- _Your goal_: Below are lines of data, and only some are wanted. Please repeat exactly those from the line that has "- *TensorE's clock*" through the line that has "### What carries over to other kernels?".

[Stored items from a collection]
========================================
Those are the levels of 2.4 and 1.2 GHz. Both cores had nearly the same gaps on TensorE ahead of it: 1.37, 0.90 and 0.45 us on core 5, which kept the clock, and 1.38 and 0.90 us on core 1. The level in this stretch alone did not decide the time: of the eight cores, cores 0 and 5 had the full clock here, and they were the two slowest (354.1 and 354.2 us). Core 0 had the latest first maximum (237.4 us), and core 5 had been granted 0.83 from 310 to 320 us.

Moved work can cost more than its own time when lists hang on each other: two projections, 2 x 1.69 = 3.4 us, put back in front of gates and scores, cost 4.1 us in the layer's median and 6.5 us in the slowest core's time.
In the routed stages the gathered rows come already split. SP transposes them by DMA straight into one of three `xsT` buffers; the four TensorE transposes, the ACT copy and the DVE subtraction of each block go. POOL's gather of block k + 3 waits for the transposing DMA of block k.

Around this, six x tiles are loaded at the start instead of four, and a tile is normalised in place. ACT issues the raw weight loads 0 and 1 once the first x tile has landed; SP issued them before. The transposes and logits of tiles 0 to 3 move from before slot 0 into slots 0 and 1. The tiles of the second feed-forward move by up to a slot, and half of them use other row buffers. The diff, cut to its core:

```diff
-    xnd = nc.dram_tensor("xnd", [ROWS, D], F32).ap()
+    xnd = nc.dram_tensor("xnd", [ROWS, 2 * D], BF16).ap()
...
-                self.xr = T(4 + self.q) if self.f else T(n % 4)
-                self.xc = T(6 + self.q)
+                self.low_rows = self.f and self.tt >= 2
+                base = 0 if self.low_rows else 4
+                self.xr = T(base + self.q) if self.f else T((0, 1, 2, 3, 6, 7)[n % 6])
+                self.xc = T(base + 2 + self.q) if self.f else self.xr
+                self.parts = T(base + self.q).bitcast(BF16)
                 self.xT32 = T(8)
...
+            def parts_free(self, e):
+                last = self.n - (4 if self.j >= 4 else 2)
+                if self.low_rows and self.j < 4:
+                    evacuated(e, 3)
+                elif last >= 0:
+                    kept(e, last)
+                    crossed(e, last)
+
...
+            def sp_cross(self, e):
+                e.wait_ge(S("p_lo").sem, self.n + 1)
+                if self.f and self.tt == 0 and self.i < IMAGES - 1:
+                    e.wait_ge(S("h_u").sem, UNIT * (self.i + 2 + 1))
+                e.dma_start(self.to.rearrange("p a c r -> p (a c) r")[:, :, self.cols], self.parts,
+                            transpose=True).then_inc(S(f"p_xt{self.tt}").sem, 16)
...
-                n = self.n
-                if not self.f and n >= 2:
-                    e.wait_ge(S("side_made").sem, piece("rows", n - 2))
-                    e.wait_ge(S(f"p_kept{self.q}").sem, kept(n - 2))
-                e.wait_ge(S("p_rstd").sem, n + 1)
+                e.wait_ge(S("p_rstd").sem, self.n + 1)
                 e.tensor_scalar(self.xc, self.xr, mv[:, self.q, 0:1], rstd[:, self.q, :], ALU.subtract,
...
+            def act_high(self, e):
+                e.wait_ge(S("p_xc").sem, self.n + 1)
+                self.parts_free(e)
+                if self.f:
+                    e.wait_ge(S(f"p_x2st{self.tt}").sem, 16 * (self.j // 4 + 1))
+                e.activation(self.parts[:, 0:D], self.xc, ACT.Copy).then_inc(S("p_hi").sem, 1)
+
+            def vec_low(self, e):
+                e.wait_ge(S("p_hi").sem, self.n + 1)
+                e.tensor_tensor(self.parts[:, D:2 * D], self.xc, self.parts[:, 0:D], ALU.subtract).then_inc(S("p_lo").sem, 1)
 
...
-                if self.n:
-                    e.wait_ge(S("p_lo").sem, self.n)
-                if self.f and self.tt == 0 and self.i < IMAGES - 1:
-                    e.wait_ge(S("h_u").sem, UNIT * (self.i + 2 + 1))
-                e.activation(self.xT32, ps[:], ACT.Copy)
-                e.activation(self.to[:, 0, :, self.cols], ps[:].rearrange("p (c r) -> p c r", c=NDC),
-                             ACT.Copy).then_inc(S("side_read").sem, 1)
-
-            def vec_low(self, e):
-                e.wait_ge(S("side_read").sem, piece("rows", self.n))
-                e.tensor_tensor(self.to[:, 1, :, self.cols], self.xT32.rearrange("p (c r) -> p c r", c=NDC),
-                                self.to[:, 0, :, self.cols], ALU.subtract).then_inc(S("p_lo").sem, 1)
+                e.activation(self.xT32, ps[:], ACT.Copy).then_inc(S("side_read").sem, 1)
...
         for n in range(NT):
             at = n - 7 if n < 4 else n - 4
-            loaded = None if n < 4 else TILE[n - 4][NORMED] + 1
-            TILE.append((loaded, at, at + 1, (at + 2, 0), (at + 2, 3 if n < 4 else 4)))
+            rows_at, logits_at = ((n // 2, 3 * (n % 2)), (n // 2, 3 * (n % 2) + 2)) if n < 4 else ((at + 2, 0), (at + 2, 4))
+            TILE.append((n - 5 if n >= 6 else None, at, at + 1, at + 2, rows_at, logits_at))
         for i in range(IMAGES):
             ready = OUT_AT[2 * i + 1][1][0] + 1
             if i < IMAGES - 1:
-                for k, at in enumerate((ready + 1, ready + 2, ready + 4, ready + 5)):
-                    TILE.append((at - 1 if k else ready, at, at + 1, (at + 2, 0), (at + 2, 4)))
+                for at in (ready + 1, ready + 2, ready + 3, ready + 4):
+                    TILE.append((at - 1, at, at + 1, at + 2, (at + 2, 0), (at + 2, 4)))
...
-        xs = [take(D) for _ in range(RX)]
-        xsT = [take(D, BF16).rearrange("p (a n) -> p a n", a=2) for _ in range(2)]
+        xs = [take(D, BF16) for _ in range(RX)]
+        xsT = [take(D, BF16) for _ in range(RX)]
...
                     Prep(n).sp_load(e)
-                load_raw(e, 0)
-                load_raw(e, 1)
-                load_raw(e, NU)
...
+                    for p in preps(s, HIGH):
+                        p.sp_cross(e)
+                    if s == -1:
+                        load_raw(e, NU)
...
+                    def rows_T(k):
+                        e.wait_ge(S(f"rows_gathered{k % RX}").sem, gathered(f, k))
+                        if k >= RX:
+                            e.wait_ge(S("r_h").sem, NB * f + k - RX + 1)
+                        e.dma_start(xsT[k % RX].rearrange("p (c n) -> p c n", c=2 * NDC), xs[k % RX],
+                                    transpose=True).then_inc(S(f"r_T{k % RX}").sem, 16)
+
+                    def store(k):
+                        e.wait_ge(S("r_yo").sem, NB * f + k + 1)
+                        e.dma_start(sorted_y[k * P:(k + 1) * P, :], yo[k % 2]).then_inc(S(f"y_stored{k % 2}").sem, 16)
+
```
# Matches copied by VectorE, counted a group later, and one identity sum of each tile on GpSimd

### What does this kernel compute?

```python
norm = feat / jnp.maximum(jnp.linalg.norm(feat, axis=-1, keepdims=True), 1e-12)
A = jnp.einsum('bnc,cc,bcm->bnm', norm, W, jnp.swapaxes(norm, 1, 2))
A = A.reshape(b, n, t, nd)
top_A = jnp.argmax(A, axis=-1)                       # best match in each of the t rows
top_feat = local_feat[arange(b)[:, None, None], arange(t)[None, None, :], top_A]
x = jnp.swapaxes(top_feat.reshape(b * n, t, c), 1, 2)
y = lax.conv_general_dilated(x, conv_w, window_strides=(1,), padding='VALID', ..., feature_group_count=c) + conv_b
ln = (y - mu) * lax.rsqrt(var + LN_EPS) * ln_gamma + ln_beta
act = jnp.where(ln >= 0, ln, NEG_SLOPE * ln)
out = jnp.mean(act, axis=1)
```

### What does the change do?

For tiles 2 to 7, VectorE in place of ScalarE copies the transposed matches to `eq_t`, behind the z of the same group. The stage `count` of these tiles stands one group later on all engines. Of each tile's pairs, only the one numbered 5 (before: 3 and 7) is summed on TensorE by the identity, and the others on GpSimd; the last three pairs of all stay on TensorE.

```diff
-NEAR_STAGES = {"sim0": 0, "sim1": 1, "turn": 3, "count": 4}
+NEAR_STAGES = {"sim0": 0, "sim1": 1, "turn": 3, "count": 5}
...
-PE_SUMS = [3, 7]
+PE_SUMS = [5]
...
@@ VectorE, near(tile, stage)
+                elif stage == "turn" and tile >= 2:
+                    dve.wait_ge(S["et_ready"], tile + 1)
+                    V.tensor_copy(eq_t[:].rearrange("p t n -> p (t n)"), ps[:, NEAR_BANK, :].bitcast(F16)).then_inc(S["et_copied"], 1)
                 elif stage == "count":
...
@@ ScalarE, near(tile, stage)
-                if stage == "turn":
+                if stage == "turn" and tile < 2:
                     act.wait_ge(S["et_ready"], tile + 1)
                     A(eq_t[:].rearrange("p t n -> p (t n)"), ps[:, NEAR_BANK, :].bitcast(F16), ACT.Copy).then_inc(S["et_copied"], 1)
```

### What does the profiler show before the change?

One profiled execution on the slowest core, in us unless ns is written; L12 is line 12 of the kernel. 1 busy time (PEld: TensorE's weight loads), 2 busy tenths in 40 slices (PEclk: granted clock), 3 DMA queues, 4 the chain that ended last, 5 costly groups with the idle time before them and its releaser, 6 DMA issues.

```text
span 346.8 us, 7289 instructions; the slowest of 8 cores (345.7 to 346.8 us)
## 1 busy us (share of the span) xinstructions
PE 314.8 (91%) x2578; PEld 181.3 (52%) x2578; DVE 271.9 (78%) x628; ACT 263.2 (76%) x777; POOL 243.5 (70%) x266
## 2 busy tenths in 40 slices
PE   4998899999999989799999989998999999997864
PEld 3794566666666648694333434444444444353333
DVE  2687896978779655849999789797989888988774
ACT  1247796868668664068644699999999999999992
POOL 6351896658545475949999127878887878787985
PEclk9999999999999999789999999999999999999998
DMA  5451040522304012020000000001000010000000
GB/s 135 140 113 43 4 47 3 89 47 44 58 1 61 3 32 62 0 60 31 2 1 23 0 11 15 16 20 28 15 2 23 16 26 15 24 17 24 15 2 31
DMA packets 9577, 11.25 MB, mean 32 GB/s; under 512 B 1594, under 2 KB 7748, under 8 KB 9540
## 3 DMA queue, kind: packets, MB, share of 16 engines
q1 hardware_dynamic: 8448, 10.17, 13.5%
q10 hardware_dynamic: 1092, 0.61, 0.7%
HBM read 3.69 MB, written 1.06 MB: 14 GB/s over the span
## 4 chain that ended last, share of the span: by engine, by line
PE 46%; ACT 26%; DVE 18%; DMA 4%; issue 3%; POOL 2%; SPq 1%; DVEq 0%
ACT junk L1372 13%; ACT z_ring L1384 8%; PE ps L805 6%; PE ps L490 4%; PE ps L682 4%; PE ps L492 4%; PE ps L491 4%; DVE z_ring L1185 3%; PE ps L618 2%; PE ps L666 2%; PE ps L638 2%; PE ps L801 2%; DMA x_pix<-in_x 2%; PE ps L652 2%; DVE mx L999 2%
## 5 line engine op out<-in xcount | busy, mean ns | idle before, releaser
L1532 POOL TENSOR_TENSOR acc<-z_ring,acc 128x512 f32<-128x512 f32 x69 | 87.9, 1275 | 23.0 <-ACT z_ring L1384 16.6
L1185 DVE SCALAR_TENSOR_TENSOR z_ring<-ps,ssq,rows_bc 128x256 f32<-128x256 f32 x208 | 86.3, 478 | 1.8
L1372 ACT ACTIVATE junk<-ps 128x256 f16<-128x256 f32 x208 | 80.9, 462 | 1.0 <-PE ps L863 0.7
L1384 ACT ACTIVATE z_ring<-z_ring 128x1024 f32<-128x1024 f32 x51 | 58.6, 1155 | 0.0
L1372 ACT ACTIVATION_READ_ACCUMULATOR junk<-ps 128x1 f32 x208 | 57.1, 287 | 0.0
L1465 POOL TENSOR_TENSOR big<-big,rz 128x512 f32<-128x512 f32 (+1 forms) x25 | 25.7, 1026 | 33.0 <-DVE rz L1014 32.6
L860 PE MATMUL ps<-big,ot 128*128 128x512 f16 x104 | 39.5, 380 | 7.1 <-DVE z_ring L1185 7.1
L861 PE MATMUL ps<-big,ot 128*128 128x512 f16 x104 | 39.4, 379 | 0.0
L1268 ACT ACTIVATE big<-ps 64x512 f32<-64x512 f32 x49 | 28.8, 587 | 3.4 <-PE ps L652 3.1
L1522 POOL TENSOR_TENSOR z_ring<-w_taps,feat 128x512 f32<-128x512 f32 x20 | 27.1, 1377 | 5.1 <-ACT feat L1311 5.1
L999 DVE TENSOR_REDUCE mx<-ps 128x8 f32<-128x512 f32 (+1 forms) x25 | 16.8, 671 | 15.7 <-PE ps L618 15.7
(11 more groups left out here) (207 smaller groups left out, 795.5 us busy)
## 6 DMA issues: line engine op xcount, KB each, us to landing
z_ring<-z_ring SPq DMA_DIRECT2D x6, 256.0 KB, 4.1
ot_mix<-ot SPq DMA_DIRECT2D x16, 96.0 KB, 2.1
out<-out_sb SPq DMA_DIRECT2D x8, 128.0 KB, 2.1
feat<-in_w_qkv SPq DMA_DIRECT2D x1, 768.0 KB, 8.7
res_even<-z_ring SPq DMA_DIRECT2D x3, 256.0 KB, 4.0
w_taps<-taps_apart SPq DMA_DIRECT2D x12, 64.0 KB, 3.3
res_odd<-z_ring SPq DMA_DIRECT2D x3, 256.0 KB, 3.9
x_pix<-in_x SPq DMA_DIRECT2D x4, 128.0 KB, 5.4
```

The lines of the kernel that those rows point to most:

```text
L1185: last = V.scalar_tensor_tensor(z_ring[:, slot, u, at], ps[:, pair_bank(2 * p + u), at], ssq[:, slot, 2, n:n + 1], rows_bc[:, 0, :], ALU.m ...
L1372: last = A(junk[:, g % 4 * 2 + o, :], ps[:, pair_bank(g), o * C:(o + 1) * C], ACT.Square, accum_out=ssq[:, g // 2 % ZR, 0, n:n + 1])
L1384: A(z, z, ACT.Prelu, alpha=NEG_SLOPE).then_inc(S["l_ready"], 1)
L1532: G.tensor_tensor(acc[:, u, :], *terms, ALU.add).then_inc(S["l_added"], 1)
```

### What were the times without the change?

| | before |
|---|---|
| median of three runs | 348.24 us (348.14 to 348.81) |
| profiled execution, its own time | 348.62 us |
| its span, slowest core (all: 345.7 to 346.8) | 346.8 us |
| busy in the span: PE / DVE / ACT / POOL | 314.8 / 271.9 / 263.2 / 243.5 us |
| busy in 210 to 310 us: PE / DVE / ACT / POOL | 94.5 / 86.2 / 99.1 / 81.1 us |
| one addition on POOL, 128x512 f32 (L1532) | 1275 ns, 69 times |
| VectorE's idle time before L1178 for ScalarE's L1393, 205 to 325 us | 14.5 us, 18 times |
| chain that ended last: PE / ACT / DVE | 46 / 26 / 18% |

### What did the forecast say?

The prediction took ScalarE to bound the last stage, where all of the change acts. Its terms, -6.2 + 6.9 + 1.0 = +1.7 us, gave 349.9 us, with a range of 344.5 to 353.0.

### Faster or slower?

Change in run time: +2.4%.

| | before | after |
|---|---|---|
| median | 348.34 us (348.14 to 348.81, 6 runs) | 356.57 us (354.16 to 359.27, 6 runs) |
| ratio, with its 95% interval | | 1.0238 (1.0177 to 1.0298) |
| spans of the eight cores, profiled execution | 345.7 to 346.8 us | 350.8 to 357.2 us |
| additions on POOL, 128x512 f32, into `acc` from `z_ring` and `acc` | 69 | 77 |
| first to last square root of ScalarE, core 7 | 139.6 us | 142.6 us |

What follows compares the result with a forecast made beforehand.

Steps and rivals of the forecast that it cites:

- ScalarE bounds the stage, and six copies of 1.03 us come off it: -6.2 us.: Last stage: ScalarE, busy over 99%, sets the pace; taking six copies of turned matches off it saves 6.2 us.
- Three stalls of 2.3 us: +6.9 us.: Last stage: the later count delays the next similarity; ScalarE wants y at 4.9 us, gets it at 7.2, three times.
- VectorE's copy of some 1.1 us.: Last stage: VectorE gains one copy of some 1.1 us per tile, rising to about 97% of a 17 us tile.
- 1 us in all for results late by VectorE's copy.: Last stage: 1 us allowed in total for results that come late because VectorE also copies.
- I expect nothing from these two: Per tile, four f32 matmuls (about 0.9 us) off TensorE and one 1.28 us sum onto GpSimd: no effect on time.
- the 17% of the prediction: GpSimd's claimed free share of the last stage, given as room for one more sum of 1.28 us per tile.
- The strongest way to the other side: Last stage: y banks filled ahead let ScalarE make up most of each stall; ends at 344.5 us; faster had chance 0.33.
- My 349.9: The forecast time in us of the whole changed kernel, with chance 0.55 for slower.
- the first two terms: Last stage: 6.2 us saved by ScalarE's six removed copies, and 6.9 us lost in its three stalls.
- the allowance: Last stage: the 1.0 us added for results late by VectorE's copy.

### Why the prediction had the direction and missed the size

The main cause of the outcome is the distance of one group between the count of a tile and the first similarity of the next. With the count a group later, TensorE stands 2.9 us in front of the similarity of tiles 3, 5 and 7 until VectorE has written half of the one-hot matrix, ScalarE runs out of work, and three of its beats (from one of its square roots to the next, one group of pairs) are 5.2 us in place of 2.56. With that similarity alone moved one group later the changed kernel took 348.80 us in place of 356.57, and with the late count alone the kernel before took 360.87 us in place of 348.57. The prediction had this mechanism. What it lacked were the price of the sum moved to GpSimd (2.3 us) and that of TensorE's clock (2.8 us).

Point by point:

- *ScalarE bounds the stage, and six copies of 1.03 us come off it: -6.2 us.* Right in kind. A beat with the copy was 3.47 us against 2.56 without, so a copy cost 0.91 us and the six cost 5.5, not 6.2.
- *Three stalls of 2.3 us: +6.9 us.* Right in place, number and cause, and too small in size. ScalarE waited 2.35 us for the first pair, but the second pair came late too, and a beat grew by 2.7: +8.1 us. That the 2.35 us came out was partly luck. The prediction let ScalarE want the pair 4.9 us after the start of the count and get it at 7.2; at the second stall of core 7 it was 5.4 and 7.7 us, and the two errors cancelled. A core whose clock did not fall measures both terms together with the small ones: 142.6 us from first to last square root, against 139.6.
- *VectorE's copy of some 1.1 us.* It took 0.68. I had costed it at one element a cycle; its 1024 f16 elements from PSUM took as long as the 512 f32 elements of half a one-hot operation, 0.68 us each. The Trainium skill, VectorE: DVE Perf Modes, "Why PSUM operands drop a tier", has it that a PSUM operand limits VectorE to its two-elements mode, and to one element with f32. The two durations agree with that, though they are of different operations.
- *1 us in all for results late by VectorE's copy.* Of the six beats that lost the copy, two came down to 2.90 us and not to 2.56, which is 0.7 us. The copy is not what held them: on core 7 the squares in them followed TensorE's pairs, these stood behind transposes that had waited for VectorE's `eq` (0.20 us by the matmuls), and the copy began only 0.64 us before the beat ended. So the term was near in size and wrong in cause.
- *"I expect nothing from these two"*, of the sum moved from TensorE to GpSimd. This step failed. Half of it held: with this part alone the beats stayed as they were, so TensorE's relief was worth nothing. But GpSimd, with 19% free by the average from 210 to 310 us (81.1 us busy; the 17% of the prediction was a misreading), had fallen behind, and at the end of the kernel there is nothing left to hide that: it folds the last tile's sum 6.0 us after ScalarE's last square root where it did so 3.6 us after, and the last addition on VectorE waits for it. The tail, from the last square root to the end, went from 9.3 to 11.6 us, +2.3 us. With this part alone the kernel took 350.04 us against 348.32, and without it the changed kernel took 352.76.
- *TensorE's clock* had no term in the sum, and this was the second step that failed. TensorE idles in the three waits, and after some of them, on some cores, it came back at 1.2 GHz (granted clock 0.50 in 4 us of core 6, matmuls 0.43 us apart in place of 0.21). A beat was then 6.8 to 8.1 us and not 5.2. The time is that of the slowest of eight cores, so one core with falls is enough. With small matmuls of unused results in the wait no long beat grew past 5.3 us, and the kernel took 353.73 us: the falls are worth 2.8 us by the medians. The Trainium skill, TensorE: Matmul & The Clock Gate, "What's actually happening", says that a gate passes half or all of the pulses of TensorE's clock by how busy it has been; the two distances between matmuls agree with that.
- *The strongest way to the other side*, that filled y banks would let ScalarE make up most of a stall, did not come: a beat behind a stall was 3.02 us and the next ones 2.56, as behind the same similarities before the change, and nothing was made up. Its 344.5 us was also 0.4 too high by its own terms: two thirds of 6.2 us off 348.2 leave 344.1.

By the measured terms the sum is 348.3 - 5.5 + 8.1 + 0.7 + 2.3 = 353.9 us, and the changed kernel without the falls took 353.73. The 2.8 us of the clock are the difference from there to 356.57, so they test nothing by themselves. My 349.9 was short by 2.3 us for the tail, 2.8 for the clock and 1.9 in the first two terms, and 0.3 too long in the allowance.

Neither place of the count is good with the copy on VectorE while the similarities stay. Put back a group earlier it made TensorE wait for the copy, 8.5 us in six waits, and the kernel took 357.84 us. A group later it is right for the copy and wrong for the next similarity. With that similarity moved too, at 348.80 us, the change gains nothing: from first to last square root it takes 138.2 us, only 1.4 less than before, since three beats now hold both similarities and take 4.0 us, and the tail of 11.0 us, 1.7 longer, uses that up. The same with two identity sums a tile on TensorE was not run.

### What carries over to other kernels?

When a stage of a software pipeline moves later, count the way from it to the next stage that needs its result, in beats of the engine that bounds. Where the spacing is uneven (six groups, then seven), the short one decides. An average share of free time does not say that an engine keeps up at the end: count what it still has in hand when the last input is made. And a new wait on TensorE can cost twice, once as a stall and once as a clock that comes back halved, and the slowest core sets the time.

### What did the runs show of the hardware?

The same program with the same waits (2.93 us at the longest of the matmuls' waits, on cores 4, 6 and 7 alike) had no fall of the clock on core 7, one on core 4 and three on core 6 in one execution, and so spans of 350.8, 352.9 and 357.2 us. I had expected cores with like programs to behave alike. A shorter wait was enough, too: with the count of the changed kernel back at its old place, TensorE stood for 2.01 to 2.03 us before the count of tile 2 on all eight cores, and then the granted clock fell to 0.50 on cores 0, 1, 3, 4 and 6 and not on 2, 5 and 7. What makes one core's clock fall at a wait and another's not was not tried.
========================================
- _Answer_:
- *TensorE's clock* had no term in the sum, and this was the second step that failed. TensorE idles in the three waits, and after some of them, on some cores, it came back at 1.2 GHz (granted clock 0.50 in 4 us of core 6, matmuls 0.43 us apart in place of 0.21). A beat was then 6.8 to 8.1 us and not 5.2. The time is that of the slowest of eight cores, so one core with falls is enough. With small matmuls of unused results in the wait no long beat grew past 5.3 us, and the kernel took 353.73 us: the falls are worth 2.8 us by the medians. The Trainium skill, TensorE: Matmul & The Clock Gate, "What's actually happening", says that a gate passes half or all of the pulses of TensorE's clock by how busy it has been; the two distances between matmuls agree with that.
- *The strongest way to the other side*, that filled y banks would let ScalarE make up most of a stall, did not come: a beat behind a stall was 3.02 us and the next ones 2.56, as behind the same similarities before the change, and nothing was made up. Its 344.5 us was also 0.4 too high by its own terms: two thirds of 6.2 us off 348.2 leave 344.1.

By the measured terms the sum is 348.3 - 5.5 + 8.1 + 0.7 + 2.3 = 353.9 us, and the changed kernel without the falls took 353.73. The 2.8 us of the clock are the difference from there to 356.57, so they test nothing by themselves. My 349.9 was short by 2.3 us for the tail, 2.8 for the clock and 1.9 in the first two terms, and 0.3 too long in the allowance.

Neither place of the count is good with the copy on VectorE while the similarities stay. Put back a group earlier it made TensorE wait for the copy, 8.5 us in six waits, and the kernel took 357.84 us. A group later it is right for the copy and wrong for the next similarity. With that similarity moved too, at 348.80 us, the change gains nothing: from first to last square root it takes 138.2 us, only 1.4 less than before, since three beats now hold both similarities and take 4.0 us, and the tail of 11.0 us, 1.7 longer, uses that up. The same with two identity sums a tile on TensorE was not run.

### What carries over to other kernels?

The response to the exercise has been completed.